In August 2017, PCB along with ICC started to improve international cricket in Pakistan. With that, under heavy security, PCB planned World XI tour to Pakistan for three T20Is.

In August 2017, Thilanga Sumathipala, president of Sri Lanka Cricket, said that he would like to play at least one of the three T20I matches in Lahore, Pakistan during October. In March 2009, the Sri Lanka cricket team were attacked by terrorists while travelling to the Gaddafi Stadium in Lahore. Since then, the only Test team to visit Pakistan has been Zimbabwe, when they toured during May 2015. Two of Sri Lanka's current team, Chamara Kapugedera and Suranga Lakmal were on the bus during the 2009 terrorist attack, and both could have been selected for the T20I squad for this series.

In September 2017, the fixtures were confirmed, with the final T20I match of the series scheduled to be played in Lahore. Sri Lanka Cricket said that players have a "contractual obligation" to play the match in Lahore, but it was unlikely to issue penalties to any player who chose not to visit Pakistan. However, on 14 October 2017, the Sri Lankan team expressed their reluctance to travel to Pakistan, requesting that the fixture is moved to a neutral venue. On 16 October 2017, Sri Lanka Cricket confirmed that the fixture in Lahore would go ahead as planned, but their limited-overs captain, Upul Tharanga, had pulled out of the match. Despite the concerns from the players, team manager Asanka Gurusinha felt that a competitive squad would be named. On 19 October 2017, Sri Lanka's chief selector, Graham Labrooy, said that players who do not travel to Lahore would be unlikely to be selected for the other two T20I fixtures. The squad for the T20I fixtures was named two days later, with Thisara Perera selected as captain.

The Sri Lankan squad arrived in Lahore under "extraordinary" security and made their way to the team's hotel in a bomb-proof bus. Ahead of the T20I in Lahore, Cricket Sri Lanka's president Thilanga Sumathipala said that the team was privileged to be in Pakistan and that he would help support the country in hosting more tours. Najam Sethi, chairman of the PCB, said that this fixture would be the start of international cricket returning to the country, with him expecting every country to play in Pakistan by the end of 2020. Pakistan went on to win the T20I series 3–0.

A T20I match scheduled to be played against Bangladesh on 27 January 2020 at the Gaddafi stadium was abandoned without a ball being bowled due to heavy rain.

The venue also hosted three main matches as a part of the 2018 Blind Cricket World Cup.

The venue ultimately hosted four matches of the 2025 ICC Champions Trophy, including the semi-final between South Africa and New Zealand, marking the return of an ICC tournament to Pakistan after 29 years, since the country last hosted World Cup matches in 1996.

After 2022, Australia returned to Pakistan in 2026 after four years to play three T20I matches before the 2026 Men's T20 World Cup campaign begins.
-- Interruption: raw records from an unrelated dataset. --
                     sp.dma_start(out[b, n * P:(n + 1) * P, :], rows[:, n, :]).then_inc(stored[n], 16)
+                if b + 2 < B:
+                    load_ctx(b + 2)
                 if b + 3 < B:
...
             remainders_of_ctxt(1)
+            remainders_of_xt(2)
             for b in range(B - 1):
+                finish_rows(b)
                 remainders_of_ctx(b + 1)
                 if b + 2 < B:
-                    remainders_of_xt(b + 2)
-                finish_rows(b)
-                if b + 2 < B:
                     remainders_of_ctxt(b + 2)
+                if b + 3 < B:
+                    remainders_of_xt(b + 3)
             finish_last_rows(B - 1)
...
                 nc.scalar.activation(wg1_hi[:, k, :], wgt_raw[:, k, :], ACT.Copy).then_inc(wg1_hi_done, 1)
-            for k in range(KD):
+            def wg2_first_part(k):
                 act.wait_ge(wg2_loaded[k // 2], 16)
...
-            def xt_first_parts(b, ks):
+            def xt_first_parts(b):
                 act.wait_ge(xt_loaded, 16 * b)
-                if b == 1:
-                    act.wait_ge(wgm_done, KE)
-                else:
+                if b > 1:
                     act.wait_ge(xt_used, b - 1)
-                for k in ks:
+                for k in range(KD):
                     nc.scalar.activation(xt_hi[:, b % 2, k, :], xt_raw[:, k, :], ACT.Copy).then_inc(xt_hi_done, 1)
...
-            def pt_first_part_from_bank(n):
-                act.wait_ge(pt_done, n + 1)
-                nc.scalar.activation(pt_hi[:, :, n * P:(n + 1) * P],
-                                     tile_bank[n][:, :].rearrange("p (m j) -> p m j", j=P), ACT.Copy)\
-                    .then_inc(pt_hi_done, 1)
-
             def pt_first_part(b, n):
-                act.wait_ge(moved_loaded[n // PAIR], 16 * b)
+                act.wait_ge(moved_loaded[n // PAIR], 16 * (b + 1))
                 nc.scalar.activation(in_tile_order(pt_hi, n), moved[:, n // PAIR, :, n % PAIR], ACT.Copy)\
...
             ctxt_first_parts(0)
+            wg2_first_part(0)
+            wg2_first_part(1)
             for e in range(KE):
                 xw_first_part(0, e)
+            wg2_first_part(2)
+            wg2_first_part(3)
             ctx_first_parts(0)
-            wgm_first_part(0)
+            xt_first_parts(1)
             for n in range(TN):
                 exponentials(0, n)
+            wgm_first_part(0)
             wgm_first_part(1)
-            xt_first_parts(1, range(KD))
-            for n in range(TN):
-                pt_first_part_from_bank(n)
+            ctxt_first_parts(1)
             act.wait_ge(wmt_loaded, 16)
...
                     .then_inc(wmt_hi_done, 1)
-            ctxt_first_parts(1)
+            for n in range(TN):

Gaddafi Stadium hosted all the matches.

=== Domestic cricket history ===

On 5 March 2017, the final of the 2017 Pakistan Super League was played in the stadium, the first time a PSL fixture was being played in Pakistan. After the success of holding the final, the Pakistan Cricket Board decided to play two games of the 2018 Pakistan Super League in Pakistan. In September 2019, the Pakistan Cricket Board named it as one of the venues to host matches in the 2019–20 Quaid-e-Azam Trophy. The stadium has also hosted the finals of the 2022, 2023, and 2025 editions of the Pakistan Super League.

== Records ==
=== Test ===
- Highest team total: 699/5, by Pakistan against India in 1989.
- Lowest team total: 73, by New Zealand against Pakistan in 2002.
- Highest individual score: 329, by Inzamam-ul-Haq against New Zealand in 2002.
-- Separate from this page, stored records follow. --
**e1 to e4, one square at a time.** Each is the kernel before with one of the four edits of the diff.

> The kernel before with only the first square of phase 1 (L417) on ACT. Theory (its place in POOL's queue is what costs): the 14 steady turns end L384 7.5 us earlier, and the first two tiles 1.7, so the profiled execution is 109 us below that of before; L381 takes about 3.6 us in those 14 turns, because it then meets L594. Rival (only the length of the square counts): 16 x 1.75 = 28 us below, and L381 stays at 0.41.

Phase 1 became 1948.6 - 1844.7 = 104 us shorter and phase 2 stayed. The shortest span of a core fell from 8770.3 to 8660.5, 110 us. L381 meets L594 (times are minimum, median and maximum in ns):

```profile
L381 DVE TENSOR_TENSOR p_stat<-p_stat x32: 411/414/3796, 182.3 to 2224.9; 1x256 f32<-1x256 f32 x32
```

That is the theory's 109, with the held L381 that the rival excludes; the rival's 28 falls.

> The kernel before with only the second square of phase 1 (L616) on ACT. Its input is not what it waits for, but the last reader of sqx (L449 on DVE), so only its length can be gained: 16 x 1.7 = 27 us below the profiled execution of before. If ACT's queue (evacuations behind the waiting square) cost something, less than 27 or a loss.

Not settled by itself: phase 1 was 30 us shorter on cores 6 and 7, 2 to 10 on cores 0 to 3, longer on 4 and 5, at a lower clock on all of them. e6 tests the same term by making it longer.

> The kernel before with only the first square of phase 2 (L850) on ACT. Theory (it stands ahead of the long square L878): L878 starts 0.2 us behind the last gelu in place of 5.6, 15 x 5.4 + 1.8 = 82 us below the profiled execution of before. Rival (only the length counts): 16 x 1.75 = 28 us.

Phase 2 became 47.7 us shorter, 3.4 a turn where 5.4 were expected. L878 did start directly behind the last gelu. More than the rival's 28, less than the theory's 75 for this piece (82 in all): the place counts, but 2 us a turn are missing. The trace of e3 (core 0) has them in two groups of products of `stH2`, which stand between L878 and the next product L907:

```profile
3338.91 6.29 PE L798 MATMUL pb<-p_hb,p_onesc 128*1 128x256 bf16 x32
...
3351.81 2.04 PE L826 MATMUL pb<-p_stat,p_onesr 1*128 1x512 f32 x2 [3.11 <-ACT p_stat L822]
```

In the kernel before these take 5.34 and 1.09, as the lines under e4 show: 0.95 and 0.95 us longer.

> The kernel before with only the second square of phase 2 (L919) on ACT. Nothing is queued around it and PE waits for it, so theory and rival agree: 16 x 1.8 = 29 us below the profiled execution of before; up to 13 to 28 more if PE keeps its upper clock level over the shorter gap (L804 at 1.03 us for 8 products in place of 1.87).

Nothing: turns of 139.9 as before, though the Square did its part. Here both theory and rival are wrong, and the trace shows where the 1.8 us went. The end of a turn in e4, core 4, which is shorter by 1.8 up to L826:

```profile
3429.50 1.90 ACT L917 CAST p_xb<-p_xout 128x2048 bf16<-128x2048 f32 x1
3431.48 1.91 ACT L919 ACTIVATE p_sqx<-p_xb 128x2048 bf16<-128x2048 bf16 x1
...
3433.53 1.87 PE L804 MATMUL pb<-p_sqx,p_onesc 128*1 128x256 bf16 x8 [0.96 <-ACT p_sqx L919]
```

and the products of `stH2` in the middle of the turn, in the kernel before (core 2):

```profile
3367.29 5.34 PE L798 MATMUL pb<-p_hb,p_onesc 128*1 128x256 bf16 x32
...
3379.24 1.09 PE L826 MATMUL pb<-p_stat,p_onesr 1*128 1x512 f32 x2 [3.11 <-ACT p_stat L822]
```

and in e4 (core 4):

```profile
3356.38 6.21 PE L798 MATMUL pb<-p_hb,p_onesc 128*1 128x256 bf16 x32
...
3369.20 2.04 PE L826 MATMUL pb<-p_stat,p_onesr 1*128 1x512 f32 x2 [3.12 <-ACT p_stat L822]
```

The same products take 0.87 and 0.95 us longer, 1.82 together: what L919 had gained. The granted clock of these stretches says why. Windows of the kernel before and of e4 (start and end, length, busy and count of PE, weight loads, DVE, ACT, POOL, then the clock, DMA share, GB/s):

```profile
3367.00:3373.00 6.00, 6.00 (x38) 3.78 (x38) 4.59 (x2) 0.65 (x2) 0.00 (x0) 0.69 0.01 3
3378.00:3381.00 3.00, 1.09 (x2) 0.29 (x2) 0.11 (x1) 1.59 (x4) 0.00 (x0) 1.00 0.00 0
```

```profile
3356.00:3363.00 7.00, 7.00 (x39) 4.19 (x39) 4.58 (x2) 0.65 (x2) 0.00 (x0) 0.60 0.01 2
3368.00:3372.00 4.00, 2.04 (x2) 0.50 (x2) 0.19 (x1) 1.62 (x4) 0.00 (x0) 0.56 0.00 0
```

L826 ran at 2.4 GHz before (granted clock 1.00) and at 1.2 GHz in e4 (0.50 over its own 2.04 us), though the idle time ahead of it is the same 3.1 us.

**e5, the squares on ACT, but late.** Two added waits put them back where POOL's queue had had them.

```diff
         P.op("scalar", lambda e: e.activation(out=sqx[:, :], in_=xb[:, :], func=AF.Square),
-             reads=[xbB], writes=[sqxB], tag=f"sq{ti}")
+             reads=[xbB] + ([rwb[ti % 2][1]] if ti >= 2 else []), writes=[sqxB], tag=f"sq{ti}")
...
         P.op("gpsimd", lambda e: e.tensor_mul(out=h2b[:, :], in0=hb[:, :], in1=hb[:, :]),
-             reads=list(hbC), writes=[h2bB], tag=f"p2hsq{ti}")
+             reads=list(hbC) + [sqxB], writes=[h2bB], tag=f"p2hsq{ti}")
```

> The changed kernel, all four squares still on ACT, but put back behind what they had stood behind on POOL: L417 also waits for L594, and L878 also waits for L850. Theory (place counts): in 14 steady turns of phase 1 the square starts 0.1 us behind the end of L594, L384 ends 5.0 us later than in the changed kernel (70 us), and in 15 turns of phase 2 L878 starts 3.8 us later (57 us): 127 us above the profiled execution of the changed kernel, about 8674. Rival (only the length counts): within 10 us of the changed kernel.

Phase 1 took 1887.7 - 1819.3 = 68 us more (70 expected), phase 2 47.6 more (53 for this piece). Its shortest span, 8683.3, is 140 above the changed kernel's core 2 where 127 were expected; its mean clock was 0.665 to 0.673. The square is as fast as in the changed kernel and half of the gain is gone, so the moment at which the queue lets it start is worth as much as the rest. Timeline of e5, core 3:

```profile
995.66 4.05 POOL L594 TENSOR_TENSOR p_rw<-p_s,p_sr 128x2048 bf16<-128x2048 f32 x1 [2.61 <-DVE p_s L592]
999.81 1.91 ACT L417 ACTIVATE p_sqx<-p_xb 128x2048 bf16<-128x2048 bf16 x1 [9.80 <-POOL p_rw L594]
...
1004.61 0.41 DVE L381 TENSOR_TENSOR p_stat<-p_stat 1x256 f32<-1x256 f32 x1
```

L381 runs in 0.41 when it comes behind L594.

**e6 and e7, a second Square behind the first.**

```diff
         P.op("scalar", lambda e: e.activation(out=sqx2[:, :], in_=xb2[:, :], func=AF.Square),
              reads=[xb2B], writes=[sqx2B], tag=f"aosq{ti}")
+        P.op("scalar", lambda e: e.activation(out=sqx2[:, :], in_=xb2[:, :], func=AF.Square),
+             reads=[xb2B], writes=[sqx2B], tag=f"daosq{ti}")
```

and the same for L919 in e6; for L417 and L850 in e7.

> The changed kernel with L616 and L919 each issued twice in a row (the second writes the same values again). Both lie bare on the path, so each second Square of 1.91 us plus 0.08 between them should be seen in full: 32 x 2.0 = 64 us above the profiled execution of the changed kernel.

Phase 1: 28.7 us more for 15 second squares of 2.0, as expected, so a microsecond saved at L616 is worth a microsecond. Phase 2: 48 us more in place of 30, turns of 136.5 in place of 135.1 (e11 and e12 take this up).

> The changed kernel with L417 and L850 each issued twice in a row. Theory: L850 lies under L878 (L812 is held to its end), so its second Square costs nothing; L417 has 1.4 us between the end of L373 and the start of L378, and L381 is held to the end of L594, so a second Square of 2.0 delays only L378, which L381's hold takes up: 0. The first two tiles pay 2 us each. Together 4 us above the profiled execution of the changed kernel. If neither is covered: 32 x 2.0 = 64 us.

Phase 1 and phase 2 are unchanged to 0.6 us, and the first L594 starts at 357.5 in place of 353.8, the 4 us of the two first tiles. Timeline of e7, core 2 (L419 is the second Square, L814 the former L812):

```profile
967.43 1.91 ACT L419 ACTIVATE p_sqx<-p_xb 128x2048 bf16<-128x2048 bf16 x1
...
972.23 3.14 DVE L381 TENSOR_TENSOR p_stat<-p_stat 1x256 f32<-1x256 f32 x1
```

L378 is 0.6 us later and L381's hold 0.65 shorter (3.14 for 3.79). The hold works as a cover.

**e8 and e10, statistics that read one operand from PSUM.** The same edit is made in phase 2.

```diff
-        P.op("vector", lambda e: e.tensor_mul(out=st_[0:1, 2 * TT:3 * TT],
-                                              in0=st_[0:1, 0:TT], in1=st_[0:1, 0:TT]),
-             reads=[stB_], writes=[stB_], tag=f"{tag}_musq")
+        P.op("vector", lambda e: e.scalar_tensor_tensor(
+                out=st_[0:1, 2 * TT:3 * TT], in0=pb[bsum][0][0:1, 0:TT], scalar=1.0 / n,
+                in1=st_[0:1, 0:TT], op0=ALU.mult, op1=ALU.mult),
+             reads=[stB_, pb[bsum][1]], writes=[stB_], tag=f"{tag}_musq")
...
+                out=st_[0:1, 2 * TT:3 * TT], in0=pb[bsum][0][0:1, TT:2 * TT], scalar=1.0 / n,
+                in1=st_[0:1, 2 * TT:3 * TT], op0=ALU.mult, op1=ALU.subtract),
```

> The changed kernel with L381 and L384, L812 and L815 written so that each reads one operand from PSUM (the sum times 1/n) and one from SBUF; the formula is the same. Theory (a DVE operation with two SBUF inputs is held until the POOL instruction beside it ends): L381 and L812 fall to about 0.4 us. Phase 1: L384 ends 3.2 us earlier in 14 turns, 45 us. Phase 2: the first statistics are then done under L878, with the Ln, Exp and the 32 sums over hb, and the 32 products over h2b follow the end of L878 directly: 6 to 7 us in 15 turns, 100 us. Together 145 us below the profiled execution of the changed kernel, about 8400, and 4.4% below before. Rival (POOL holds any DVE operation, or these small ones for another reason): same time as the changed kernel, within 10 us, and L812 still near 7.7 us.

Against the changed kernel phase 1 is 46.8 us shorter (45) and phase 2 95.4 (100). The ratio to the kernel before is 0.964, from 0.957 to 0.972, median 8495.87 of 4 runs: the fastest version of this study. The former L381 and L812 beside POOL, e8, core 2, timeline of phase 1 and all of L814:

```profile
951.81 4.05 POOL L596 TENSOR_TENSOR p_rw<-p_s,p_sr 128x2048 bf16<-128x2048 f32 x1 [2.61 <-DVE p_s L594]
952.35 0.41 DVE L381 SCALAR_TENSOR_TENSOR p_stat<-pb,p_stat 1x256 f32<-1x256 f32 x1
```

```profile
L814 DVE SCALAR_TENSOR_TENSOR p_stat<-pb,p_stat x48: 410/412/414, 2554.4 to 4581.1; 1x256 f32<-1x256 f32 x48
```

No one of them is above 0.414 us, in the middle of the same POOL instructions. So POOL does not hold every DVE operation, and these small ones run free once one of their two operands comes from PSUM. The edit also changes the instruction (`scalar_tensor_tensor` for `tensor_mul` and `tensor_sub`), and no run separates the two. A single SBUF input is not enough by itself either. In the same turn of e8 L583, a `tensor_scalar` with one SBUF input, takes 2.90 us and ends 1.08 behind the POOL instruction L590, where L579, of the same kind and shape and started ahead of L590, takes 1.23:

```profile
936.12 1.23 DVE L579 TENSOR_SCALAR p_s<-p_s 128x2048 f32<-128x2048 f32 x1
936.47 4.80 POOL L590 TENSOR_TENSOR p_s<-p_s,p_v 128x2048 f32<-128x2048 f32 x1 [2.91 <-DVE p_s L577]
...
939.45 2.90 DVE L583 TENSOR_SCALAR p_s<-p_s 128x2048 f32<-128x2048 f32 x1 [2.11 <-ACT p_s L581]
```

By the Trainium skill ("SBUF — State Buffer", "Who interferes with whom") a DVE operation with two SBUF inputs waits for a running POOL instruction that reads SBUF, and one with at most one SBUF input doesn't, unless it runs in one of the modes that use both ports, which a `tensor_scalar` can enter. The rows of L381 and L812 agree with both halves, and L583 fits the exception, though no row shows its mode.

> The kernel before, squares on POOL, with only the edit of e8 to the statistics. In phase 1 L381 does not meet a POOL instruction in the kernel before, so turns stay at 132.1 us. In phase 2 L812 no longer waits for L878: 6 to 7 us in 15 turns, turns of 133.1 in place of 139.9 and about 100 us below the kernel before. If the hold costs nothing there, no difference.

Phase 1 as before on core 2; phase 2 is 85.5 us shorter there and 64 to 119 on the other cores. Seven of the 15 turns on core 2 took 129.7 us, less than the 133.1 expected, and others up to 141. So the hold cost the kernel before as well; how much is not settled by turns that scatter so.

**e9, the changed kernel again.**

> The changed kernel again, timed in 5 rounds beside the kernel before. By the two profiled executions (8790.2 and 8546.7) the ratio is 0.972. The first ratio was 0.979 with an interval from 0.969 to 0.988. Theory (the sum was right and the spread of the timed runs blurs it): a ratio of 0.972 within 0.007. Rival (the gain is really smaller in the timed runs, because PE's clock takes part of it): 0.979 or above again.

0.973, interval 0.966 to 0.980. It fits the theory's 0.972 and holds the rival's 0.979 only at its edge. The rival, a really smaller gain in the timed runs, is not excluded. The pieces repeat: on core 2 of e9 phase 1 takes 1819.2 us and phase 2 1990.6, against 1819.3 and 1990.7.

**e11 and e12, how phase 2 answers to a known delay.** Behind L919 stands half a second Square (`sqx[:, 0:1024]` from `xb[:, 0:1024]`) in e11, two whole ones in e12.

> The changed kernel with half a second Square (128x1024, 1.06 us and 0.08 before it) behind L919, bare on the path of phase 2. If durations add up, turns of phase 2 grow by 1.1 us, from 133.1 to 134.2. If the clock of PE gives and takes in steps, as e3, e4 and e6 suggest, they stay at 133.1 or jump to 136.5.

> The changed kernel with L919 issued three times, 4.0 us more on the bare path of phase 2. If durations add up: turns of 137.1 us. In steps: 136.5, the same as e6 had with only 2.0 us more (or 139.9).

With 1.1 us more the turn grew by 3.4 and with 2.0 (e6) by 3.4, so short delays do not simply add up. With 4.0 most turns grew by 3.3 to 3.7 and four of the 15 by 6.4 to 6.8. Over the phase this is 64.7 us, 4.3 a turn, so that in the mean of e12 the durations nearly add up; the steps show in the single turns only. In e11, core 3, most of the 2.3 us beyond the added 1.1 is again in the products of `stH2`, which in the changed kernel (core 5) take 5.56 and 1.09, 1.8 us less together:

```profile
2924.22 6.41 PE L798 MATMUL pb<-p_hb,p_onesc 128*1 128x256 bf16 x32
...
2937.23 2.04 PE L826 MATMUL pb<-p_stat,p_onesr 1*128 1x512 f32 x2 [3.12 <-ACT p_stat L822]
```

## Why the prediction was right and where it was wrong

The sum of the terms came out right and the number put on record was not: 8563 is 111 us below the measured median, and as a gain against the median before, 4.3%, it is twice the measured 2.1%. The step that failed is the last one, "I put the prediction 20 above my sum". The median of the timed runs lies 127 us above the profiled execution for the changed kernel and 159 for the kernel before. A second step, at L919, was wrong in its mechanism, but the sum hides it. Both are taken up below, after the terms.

=== One Day International ===
- Highest team total: 375/3, by Pakistan against Zimbabwe, 26 May 2015.
- Lowest team total: 75, by Pakistan against Sri Lanka, 22 January 2009.
- Highest individual score: 177, by Ibrahim Zadran against England, 26 February 2025.

=== T20 International ===
- Highest team total: 209/3, by England against Pakistan, 2 October 2022.
- Lowest team total: 94, by New Zealand against Pakistan, 14 April 2023.
- Highest individual score: 107*, by Mohammad Haris against Bangladesh, 1 June 2025.

== Cricket World Cup ==
This stadium hosted six One Day International (ODI) matches during 1987 Cricket World Cup and 1996 Cricket World Cup, including the final between Sri Lanka and Australia.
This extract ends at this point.